The best treatment for cubital tunnel will depend on how severe the problem is and how long it has been present. Your doctor can give you guidance regarding your treatment options. Many times non-operative treatments can be tried first. These may be as simple as changing routine activities or avoiding leaning on the elbow. Sometimes pressure on the nerve increases when the elbow is bent for a long time, such as while holding the phone or while sleeping. Wearing a splint at night, or loosely wrapping a towel around the elbow, may help keep the arm straight and improve the problem. A hand therapist can suggest exercises or stretches that may help. However, if the pain or numbness continues, surgery may be recommended to improve the problem or prevent it from getting worse.
How is cubital tunnel treated with surgery?
The goal of surgery for cubital tunnel syndrome is to remove the pressure on the nerve and protect it from further damage. There are several methods of doing this. Your doctor can explain the best options for you. The surgery will release any tight structures surrounding the nerve, and may involve gently moving the nerve to a new location. Most patients go home on the same day with medication to control any discomfort.

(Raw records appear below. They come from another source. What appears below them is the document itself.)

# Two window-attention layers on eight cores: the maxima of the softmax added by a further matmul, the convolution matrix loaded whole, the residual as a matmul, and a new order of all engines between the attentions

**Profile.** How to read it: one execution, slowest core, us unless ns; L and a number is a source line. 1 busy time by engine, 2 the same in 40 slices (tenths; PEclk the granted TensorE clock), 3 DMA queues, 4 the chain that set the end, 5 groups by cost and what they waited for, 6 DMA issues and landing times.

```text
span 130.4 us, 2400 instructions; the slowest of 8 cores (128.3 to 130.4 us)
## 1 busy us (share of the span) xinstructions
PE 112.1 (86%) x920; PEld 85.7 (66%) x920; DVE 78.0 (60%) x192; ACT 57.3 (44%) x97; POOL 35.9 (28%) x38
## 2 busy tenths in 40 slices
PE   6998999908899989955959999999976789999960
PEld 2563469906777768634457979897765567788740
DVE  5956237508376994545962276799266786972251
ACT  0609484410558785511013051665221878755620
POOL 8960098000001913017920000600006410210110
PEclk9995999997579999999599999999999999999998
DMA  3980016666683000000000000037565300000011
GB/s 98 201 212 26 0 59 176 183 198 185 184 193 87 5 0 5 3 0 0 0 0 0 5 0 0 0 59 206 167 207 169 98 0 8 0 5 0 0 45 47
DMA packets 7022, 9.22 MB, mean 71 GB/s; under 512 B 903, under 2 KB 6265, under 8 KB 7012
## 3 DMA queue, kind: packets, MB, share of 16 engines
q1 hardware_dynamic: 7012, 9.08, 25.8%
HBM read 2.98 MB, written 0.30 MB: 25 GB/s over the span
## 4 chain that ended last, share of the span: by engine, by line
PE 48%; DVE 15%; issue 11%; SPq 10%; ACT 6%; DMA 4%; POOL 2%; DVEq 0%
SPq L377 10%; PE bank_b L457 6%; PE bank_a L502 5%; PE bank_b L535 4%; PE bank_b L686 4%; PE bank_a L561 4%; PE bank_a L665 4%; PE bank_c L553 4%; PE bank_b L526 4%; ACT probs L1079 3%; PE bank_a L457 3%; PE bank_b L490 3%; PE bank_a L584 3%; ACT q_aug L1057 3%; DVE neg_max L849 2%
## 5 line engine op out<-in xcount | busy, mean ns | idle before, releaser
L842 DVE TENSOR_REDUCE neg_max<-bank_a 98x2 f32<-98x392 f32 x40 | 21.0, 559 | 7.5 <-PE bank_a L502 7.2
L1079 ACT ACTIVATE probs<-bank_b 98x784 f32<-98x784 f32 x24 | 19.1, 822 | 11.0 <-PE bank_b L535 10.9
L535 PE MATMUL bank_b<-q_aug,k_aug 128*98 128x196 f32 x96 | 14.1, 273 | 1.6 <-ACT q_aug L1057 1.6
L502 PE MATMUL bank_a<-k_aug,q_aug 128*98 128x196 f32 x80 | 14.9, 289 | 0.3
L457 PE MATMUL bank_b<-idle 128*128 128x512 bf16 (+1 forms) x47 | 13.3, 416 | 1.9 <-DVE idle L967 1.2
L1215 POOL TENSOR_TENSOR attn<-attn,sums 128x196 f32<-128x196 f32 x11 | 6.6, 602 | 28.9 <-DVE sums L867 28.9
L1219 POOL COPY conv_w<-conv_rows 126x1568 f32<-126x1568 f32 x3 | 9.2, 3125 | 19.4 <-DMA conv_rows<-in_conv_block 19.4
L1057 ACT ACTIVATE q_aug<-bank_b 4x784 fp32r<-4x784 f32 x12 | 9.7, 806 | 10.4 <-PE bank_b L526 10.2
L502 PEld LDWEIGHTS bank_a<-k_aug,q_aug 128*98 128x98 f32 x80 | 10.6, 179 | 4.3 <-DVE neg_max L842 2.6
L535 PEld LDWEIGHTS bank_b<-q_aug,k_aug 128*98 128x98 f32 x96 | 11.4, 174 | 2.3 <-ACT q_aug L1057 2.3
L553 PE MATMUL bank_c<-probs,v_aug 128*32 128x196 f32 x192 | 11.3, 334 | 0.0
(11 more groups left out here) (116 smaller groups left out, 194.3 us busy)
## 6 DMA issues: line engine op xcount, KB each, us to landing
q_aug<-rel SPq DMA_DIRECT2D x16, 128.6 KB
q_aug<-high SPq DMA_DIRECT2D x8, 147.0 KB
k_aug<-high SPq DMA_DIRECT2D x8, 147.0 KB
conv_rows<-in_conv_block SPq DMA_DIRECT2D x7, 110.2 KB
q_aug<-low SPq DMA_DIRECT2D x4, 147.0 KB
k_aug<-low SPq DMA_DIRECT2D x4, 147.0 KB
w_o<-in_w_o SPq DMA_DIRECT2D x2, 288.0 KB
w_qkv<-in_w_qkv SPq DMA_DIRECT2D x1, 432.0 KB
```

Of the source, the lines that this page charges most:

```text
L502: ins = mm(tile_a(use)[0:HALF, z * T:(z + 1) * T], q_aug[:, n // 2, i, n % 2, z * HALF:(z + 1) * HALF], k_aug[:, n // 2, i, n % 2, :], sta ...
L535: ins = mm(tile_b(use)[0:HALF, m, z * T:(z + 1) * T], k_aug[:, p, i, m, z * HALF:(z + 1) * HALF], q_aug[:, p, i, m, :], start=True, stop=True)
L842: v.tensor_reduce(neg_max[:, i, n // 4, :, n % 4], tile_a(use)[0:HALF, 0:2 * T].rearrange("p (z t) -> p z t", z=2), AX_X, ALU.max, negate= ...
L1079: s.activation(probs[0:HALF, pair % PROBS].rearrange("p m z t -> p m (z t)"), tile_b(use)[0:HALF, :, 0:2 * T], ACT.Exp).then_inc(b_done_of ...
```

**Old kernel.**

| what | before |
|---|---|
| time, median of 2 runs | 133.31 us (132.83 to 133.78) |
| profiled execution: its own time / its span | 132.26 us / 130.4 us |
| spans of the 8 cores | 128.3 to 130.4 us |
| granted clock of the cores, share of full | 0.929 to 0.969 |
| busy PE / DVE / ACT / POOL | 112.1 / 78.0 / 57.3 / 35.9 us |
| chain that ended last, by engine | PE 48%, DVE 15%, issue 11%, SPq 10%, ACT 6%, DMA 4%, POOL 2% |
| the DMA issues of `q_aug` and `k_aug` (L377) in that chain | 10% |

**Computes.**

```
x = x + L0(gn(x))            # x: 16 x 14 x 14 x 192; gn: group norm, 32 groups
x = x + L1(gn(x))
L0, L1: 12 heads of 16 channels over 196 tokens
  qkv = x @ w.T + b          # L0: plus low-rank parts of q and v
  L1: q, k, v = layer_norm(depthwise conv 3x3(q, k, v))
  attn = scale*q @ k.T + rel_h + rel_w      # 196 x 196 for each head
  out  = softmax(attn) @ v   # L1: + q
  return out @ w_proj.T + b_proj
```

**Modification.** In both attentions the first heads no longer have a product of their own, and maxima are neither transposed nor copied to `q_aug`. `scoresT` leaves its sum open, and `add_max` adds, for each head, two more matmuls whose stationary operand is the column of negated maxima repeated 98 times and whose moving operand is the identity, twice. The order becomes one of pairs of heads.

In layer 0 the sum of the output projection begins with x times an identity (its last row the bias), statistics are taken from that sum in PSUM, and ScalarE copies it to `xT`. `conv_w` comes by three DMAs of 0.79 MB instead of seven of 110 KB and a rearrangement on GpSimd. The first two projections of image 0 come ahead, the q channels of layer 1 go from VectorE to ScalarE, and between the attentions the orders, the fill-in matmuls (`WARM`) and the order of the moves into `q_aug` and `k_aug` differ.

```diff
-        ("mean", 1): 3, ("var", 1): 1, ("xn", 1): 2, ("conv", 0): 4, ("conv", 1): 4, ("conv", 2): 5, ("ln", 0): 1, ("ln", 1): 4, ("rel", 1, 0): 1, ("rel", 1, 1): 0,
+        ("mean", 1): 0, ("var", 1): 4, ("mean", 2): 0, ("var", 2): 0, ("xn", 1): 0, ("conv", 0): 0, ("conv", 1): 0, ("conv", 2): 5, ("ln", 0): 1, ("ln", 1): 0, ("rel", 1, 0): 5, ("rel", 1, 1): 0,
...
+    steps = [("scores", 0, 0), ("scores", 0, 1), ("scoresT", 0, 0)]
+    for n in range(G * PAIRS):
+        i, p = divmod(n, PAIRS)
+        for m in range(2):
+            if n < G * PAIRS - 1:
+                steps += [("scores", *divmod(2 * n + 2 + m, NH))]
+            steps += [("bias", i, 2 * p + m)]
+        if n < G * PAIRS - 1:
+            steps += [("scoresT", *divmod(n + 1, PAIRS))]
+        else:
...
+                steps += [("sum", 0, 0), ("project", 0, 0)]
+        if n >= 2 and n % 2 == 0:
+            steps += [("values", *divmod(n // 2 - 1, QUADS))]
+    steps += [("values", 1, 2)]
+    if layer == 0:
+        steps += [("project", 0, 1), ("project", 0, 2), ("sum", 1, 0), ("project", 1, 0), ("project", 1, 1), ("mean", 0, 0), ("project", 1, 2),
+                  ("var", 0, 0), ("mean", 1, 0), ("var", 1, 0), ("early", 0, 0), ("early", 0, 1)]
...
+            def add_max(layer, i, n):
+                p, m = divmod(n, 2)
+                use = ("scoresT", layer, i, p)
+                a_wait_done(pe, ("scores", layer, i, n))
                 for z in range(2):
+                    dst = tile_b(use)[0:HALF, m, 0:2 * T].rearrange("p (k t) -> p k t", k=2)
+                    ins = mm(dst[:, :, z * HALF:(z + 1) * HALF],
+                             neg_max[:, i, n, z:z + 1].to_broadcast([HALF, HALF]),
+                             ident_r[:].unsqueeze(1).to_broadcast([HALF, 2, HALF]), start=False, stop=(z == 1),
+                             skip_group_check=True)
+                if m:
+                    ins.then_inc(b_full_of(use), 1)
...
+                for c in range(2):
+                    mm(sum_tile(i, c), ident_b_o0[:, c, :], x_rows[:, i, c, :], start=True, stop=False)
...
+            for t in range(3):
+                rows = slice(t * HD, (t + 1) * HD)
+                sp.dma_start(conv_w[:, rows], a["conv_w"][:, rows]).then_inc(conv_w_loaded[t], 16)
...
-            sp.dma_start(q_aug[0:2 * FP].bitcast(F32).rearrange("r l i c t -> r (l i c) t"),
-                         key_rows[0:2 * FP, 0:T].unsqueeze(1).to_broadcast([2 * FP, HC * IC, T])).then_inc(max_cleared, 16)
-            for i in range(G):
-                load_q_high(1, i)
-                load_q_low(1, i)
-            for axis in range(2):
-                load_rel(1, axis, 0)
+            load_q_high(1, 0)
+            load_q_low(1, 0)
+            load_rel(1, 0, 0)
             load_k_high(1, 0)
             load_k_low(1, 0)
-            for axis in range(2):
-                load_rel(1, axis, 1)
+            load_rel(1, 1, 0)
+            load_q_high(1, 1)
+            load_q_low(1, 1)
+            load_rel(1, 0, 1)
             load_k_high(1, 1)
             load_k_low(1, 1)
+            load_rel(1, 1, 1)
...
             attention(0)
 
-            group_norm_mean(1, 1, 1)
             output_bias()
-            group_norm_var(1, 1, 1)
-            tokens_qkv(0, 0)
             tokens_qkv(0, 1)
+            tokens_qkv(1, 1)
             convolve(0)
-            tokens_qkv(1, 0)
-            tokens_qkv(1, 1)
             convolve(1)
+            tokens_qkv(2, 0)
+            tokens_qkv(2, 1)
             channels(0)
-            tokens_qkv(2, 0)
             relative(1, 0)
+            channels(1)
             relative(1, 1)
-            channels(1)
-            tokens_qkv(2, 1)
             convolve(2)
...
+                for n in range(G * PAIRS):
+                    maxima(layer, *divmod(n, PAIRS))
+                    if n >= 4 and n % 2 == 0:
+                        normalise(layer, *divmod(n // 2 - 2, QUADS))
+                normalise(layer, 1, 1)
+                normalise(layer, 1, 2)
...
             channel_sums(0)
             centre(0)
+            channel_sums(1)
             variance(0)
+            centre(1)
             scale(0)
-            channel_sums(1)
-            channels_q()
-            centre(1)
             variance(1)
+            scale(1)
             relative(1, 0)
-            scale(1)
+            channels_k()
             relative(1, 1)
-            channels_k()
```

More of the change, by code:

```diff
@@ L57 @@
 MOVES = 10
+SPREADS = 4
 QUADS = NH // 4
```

How long does it take to recover after cubital tunnel surgery?
The exact length of time for recovery depends on many things, such as the type of surgery performed and your activity level. In general, activities such as lifting and carrying will be somewhat restricted after surgery. Your doctor may place you in a temporary splint to prevent elbow motion during the early healing. Many people will return to normal everyday activities by 6 weeks after surgery. Heavy lifting or aggressive activities may take longer. Sometimes the pain and numbness of cubital tunnel syndrome improves quickly after surgery. However, in more severe cases, recovery of the nerve may take longer.
The views expressed in this article are those of the author and do not necessarily reflect the official policy or position of the Department of the Navy, DoD, nor the U.S. Government.
CDR Douglas E. Pittner is a military service member. This work was prepared as part of his official duties. Title 17, USC, §105 provides that ‘Copyright protection under this title is not available for any work of the U.S. Government.’ Title 17, USC, §101 defines a U.S. Government work as a work prepared by a military service member or employee of the U.S. Government as part of that person’s official duties.
Dr. Pittner is a native of Cleveland, Ohio. He completed his orthopedic surgery training at The Ohio State University and obtained subspecialty training in hand and upper extremity surgery at the University of Pittsburgh. Dr. Pittner entered service in the US Navy as an orthopedic surgeon in 2007. He currently lives in North Carolina with his wife and children and continues to serve as a Navy hand surgeon at Camp Lejeune, NC. Dr. Pittner participates as a member of the Public Education Committee for the American Society for Surgery of the Hand and contributes as an Associate Editor for the Journal of Hand Surgery.